EECS 349, Machine Learning

  Insturctor: Prof. Doug Downey
By Majed Valad Beigi
majed.beigi@northwestern.edu
Northwestern University
home Introduction Design Back Propagation NN LAMSTAR NN SVM Results Conclusion

Offline HandWritten Character Recognition
 

You can download the full project report and source code here:
FullReport_Source Code

Introduction

The development of handwriting recognition systems began in the 1950s when there were human operators whose job was to convert data from various documents into electronic format, making the process quite long and often affected by errors. Automatic text recognition aims at limiting these errors by using image preprocessing techniques that bring increased speed and precision to the entire recognition process. Handwriting recognition has been one of the most fascinating and challenging research areas in field of image processing and pattern recognition in the recent years. It contributes immensely to the advancement of automation process and improves the interface between man and machine in numerous applications. Optical character recognition is a field of study than can encompass many different solving techniques. Neural networks (Sandhu & Leon, 2009), support vector machines and statistical classifiers seem to be the preferred solutions to the problem due to their proven accuracy in classifying new data [1].

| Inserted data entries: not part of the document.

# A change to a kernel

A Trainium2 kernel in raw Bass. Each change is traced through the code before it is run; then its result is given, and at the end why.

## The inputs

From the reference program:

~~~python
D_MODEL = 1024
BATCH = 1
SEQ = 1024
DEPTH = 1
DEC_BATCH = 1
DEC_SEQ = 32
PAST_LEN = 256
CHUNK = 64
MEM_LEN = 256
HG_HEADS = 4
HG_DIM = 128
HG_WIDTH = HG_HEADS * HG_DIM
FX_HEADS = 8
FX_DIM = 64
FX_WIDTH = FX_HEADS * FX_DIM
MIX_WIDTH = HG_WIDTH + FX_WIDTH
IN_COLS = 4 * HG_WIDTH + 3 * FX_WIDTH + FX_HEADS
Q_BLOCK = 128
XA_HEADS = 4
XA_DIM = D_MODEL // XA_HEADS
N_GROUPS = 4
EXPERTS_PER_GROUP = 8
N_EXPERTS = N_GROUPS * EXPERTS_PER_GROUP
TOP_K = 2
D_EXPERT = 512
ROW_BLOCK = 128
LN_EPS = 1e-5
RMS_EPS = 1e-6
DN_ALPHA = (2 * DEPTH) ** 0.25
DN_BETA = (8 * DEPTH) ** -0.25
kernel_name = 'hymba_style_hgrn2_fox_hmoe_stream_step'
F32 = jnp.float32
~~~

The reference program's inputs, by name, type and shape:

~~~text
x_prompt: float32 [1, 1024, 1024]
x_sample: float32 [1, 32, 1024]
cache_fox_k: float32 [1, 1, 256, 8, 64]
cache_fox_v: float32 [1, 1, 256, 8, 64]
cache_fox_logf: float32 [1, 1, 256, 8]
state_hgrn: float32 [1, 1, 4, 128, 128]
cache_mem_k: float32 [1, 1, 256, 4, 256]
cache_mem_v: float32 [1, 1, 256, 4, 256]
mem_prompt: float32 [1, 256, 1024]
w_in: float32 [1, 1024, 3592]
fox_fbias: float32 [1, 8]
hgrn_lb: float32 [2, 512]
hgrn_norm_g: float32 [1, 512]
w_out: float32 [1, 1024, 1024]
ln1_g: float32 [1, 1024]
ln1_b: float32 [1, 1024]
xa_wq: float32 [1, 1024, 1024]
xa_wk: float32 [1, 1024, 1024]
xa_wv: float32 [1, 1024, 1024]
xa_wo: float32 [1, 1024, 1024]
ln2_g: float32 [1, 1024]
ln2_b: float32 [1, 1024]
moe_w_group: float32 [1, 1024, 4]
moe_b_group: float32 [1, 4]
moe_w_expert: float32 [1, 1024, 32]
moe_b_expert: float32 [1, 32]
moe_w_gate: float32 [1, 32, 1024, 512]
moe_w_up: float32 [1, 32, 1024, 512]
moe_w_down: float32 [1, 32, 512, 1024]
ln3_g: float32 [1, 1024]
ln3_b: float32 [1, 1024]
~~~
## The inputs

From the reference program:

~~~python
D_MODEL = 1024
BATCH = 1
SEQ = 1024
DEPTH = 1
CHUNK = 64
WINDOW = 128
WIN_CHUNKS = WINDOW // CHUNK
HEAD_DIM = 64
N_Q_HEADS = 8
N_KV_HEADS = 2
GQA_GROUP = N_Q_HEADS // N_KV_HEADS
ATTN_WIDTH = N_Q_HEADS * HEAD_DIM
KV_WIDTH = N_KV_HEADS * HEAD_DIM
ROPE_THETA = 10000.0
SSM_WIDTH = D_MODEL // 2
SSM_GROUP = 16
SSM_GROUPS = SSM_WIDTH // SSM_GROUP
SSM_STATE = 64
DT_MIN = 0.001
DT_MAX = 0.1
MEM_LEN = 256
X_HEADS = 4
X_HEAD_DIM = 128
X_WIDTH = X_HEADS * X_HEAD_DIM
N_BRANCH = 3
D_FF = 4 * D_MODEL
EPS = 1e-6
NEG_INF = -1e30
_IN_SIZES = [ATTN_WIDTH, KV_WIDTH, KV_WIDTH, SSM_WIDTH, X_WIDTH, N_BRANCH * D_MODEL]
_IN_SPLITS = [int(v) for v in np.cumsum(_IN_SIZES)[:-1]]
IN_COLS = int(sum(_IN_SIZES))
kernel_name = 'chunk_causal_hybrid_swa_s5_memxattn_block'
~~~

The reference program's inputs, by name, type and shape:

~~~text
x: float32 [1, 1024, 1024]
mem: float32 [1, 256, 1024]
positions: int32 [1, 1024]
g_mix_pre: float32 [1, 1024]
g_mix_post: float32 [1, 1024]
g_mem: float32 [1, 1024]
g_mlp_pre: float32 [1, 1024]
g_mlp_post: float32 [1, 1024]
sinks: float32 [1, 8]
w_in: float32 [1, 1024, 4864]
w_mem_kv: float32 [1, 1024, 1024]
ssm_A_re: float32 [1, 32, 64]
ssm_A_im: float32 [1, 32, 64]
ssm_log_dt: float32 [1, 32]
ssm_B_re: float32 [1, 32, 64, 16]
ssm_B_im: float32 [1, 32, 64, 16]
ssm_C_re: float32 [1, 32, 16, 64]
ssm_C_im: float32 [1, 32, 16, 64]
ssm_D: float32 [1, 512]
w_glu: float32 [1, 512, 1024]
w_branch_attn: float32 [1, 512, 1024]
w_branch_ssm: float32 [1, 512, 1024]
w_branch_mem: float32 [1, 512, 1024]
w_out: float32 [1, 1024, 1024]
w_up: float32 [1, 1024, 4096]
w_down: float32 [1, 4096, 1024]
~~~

The Optical Character Recognizer actually is a convertor which translates handwritten text images to a machine based text. In general, handwriting recognition is classified into two types as off-line and on-line.  In the off-line recognition, the writing is usually capture optically by a scanner and the completed writing is available as an image. In other words, Offline Handwritten Text is when hand written text is scanned by a scanner into a digital format. But, in the on-line system the two dimensional coordinates of successive points are represented as a function of time and the order of strokes made by the writer. In other words, X-Y coordinates are given as a result that tells the location of the pen and the force applied by the user during writing and speed too. Online Handwritten Text is written by a stylus on a tablet. There is also a third method which is not as famous as the first two methods mentioned above in which laser, inkjet devices, can be used for obtaining machine printed text [2].

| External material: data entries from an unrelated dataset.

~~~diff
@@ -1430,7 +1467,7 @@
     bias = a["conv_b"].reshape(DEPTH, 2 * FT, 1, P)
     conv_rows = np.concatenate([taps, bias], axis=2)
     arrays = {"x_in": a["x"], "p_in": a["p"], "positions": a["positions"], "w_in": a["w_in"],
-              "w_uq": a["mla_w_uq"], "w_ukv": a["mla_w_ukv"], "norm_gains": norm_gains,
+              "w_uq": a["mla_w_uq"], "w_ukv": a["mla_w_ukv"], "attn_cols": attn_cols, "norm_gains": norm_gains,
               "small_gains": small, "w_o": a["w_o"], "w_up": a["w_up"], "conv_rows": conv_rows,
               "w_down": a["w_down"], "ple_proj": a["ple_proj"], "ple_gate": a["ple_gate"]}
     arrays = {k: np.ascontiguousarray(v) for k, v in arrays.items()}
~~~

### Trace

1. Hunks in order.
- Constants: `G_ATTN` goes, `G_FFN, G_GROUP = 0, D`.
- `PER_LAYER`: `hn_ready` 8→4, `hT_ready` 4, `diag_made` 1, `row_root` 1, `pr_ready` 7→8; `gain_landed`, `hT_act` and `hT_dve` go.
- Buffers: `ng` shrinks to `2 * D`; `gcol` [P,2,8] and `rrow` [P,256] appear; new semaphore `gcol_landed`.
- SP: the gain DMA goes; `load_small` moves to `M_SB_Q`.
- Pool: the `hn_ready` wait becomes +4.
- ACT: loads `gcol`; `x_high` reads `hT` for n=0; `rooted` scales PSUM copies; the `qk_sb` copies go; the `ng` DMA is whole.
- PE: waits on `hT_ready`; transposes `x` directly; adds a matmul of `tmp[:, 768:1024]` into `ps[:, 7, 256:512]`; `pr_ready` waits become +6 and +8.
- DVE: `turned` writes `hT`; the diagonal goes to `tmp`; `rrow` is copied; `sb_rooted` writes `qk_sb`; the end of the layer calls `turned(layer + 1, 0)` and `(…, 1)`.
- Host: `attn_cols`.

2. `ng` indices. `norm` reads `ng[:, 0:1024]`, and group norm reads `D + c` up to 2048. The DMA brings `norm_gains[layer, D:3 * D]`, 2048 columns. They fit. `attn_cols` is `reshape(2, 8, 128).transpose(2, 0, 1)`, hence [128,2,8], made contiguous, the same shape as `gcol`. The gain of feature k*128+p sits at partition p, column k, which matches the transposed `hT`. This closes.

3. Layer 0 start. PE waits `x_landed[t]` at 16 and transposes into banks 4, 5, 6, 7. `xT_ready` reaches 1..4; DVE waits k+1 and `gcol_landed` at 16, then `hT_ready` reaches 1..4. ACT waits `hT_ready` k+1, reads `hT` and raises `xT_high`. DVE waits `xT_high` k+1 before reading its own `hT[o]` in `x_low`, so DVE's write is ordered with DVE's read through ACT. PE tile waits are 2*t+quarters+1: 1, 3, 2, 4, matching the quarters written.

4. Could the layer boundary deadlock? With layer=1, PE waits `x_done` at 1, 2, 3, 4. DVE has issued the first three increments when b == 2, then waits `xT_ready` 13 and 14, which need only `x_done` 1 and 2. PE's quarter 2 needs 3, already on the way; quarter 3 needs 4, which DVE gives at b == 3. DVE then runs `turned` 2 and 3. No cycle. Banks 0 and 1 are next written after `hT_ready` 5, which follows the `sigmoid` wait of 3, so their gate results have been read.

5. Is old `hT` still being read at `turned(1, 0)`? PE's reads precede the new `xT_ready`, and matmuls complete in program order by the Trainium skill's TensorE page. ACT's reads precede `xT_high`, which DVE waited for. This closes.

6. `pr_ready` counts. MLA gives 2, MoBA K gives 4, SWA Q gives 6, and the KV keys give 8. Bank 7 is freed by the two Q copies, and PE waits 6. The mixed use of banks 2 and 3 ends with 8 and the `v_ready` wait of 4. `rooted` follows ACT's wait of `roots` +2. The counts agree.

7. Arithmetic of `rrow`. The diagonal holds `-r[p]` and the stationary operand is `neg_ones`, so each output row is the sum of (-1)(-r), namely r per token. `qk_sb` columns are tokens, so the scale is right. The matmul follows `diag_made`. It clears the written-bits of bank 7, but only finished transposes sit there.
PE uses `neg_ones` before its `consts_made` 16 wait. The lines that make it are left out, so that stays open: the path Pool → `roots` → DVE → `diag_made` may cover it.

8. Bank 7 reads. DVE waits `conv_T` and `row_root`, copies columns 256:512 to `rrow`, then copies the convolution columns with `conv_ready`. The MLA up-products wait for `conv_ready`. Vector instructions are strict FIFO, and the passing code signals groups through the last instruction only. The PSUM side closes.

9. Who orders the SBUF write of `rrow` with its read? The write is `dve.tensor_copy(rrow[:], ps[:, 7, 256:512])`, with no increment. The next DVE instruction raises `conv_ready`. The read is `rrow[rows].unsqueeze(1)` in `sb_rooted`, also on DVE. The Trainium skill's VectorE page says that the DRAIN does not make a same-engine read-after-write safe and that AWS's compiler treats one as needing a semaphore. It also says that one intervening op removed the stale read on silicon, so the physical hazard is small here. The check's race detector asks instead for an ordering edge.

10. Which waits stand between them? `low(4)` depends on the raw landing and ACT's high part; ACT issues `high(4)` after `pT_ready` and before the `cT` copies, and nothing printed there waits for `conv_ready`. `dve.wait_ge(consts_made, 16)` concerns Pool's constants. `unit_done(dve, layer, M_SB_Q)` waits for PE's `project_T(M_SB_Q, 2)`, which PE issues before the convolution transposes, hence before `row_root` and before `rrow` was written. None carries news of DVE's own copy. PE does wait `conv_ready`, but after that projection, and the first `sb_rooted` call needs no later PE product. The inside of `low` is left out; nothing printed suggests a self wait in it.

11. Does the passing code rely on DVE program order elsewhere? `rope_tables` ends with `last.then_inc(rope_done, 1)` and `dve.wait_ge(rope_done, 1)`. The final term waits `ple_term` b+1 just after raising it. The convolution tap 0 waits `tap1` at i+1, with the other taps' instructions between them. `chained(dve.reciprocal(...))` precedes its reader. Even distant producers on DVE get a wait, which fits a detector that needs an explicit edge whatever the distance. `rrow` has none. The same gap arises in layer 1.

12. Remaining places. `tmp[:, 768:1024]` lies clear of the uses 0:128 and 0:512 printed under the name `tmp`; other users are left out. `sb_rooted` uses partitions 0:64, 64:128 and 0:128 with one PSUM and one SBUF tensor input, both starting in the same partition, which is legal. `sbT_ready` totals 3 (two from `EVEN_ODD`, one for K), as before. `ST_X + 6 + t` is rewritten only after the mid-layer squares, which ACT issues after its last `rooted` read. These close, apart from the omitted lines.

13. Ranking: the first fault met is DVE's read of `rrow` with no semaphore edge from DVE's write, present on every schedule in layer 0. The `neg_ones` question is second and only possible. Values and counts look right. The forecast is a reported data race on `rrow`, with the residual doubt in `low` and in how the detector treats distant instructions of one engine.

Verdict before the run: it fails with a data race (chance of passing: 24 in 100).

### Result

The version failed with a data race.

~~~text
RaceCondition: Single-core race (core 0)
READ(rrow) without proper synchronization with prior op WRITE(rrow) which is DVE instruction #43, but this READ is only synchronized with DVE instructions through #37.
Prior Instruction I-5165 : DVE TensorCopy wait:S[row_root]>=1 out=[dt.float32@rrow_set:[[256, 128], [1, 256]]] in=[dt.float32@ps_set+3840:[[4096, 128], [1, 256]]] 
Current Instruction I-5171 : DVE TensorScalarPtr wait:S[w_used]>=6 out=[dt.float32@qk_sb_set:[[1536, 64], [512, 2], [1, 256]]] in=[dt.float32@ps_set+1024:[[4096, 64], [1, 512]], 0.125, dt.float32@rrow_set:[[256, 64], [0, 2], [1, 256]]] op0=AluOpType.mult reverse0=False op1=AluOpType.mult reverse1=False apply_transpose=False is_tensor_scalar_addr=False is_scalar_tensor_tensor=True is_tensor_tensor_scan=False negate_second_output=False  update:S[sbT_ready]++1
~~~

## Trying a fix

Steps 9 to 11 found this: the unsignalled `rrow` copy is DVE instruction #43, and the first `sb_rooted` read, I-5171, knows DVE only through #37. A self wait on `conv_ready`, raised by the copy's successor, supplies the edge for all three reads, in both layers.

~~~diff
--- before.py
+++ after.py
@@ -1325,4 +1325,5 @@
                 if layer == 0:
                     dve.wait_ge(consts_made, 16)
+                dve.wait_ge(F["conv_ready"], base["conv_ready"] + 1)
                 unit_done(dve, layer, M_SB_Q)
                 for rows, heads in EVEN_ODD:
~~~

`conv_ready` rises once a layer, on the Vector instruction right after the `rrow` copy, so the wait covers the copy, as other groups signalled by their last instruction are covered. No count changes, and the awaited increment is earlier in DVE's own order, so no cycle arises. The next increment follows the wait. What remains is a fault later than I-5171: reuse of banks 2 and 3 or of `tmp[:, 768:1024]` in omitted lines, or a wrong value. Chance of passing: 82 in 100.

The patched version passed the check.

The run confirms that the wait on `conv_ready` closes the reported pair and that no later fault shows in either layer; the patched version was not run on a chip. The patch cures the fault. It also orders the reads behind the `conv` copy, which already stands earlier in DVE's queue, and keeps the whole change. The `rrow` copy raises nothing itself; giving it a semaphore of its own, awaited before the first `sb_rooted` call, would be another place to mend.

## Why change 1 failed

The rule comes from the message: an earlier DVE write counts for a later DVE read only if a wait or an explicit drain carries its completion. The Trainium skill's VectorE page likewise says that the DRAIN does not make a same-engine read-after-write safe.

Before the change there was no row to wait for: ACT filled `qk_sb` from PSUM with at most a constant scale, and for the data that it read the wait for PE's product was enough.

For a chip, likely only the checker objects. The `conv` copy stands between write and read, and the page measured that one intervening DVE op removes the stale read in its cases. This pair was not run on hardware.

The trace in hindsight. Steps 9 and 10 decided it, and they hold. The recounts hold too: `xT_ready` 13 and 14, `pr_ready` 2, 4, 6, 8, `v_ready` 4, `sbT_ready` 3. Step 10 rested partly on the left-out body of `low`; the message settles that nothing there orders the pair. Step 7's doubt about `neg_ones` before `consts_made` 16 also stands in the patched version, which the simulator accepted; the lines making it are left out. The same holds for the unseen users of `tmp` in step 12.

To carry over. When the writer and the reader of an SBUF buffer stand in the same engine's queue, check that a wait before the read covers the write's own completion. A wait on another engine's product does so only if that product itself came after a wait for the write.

There is extensive work in the field of handwriting recognition, and a number of reviews exist. The on-line methods have been shown to be superior to their off-line counterparts in recognizing handwritten characters due to the temporal information available with the former [3] [4]. However, several applications including mail sorting, bank processing, document reading and postal address recognition require off-line handwriting recognition systems. Moreover, in the off-line systems, the neural networks and support vector machines have been successfully used to yield comparably high recognition accuracy levels. As a result, the off-line handwriting recognition continues to be an active area for research towards exploring the newer techniques that would improve recognition accuracy [5] [6]. Therefore, for this report, I have decided to work on an off-line handwritten alphabetical character recognition system using Back Propagation neural network, LAMSTAR neural network and Support Vector Machine (SVM).

Artificial Neural Network (ANN) is a computing model of brain, having paralleled distributed processing elements that are learned by adjusting the connected weights between the neurons. Due to its flexibility and strength, it has been now broadly used in different fields such as pattern recognition, decision-making optimization, market analysis, robot intelligence [7]. ANN can be more remarkable as computational processors for different tasks like data compression, classification, combinatorial optimization problem solving, pattern recognition etc. [8]. ANN has many advantages over the other classical methods. While having the computational complexity, ANN offered many advantages in pattern recognition adapting a very little context of human intelligence [9]. In the off-line recognition system, the neural networks have emerged as the fast and reliable tools for classification towards achieving high recognition accuracy [10]. Classification techniques have been applied to handwritten character recognition since the 1990s. These methods include statistical methods based on Bayes decision rule, Artificial Neural Networks (ANNs), Kernel Methods including Support Vector Machines (SVM) and multiple classifier combination [11], [12].

I have taken the main idea of this project from [13]. I have chosen to use the image processing Toolbox of MATLAB to solve the image pre-processing stage of the handwritten character recognition problem at hand as the authors of [13] did. In [13], a back propagation Artificial Neural Network is used for performing classification and recognition tasks. However, I have also checked the performance of the LAMSTAR neural network and Support Vector Machine classifier for this problem. Moreover, the authors of [13] have just calculated the average value in the 10*10 sub-matrices of their bigger original matrix obtained from the image of each character, but in this work I have resized the character images into two different sizes (50*70 pixels and 90*120 pixels) initially and got the average value in the 10*10 sub-matrices for the former and in the 15*15 sub-matrices for the latter.